Task
Whenever a line carries the word "once", pull it out of the entries.

BEGIN Material shown

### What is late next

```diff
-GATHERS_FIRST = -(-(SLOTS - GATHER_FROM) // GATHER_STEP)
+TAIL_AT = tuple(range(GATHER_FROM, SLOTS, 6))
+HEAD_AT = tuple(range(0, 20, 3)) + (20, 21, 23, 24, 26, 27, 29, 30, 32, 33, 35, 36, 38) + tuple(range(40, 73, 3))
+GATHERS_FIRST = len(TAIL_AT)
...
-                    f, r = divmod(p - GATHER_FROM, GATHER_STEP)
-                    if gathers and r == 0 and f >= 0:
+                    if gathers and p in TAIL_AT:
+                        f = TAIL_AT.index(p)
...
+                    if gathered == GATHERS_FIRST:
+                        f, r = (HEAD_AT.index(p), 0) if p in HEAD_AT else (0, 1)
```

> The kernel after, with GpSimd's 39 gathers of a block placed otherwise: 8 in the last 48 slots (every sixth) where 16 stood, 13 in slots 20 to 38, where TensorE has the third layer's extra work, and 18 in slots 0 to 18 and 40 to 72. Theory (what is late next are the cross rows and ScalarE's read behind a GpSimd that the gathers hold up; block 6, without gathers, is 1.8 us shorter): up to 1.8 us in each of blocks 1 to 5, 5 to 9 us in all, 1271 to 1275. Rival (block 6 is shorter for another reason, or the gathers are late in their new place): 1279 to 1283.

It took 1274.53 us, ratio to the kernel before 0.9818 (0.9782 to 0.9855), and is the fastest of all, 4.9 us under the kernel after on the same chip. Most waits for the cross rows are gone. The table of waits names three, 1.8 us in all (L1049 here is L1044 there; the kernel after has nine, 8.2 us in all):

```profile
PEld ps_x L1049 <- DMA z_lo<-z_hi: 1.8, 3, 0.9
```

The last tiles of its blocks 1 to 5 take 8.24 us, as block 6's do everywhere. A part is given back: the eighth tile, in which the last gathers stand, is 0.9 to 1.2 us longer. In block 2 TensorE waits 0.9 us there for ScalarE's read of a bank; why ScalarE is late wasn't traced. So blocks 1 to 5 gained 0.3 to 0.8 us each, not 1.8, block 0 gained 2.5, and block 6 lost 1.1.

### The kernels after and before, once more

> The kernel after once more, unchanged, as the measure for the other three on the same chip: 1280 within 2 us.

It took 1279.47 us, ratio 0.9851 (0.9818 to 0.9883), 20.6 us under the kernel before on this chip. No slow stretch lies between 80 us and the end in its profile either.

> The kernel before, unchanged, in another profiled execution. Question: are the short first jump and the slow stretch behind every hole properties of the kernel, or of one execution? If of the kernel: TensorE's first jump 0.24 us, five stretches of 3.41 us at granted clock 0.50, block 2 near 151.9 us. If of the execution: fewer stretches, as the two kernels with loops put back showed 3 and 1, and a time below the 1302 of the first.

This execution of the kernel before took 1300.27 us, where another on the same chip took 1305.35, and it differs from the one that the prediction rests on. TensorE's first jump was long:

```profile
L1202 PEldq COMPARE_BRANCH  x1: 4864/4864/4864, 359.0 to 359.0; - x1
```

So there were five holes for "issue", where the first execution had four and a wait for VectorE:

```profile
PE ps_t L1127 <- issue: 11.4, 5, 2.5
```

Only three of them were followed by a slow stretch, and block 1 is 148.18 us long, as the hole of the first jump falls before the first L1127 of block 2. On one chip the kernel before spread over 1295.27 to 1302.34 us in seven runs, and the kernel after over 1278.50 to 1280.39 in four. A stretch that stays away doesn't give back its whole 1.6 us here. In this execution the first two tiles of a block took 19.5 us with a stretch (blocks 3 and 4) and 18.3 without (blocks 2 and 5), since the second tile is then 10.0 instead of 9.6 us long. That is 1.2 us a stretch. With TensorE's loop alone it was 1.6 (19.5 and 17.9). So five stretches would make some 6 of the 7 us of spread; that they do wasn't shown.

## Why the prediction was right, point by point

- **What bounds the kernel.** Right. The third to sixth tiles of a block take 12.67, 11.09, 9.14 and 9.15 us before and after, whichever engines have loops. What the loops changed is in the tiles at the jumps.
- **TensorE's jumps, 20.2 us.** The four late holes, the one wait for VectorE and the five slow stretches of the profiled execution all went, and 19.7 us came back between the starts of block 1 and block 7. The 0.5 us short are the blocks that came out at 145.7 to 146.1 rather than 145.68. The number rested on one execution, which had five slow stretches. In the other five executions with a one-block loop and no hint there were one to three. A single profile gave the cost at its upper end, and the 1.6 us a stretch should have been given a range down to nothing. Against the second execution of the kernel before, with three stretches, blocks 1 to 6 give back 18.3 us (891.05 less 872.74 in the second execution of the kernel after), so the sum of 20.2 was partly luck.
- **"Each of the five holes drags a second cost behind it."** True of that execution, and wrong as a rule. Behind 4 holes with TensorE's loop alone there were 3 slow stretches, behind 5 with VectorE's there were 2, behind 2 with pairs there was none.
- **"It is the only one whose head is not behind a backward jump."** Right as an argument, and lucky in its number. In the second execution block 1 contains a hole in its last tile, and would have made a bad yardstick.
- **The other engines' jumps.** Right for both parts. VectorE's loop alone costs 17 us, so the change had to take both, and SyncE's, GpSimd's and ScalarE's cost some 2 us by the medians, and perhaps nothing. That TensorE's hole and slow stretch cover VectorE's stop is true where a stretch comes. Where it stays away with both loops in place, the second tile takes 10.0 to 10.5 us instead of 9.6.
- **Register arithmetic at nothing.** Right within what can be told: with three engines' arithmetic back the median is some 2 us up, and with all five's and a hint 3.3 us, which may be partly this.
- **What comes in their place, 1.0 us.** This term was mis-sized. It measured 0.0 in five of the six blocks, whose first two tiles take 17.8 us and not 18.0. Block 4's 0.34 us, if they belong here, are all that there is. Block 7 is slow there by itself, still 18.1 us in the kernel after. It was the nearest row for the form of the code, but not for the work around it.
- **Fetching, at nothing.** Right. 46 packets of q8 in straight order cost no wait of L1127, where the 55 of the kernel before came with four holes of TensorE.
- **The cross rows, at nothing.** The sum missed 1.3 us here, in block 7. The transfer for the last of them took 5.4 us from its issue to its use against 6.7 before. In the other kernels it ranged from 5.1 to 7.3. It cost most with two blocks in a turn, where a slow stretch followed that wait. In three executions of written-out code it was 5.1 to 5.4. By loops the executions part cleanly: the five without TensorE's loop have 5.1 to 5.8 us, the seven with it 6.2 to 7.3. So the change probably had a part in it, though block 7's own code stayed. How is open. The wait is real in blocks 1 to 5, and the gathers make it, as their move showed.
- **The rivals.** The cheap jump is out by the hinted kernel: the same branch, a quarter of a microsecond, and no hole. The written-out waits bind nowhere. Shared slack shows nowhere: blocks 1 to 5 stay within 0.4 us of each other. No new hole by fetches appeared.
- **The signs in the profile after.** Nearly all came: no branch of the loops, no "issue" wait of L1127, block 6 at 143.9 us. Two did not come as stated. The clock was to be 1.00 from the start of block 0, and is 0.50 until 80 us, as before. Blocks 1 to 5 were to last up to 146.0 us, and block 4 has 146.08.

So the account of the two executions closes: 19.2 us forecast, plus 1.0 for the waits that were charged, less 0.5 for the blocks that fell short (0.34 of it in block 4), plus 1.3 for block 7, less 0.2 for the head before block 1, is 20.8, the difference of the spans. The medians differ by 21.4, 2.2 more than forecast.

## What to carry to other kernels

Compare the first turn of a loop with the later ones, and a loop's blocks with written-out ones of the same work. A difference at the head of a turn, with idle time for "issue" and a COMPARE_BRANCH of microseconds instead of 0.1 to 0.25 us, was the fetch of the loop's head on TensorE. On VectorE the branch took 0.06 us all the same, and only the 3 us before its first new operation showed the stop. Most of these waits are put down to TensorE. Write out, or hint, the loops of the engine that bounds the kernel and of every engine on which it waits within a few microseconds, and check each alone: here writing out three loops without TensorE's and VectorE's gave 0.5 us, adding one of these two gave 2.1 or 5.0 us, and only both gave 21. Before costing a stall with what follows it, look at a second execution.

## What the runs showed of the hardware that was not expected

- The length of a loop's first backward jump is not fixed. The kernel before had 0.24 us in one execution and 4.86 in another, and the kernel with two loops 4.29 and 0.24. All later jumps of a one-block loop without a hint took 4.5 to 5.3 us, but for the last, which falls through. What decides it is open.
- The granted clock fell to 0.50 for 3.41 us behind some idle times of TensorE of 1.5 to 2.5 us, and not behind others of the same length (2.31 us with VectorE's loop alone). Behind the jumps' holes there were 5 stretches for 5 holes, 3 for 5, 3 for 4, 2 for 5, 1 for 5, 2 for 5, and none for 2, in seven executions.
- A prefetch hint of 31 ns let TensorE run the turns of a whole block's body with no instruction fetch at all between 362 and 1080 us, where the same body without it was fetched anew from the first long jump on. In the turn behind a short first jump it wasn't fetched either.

END Material shown

Answer for the task
### The kernels after and before, once more
> The kernel after once more, unchanged, as the measure for the other three on the same chip: 1280 within 2 us.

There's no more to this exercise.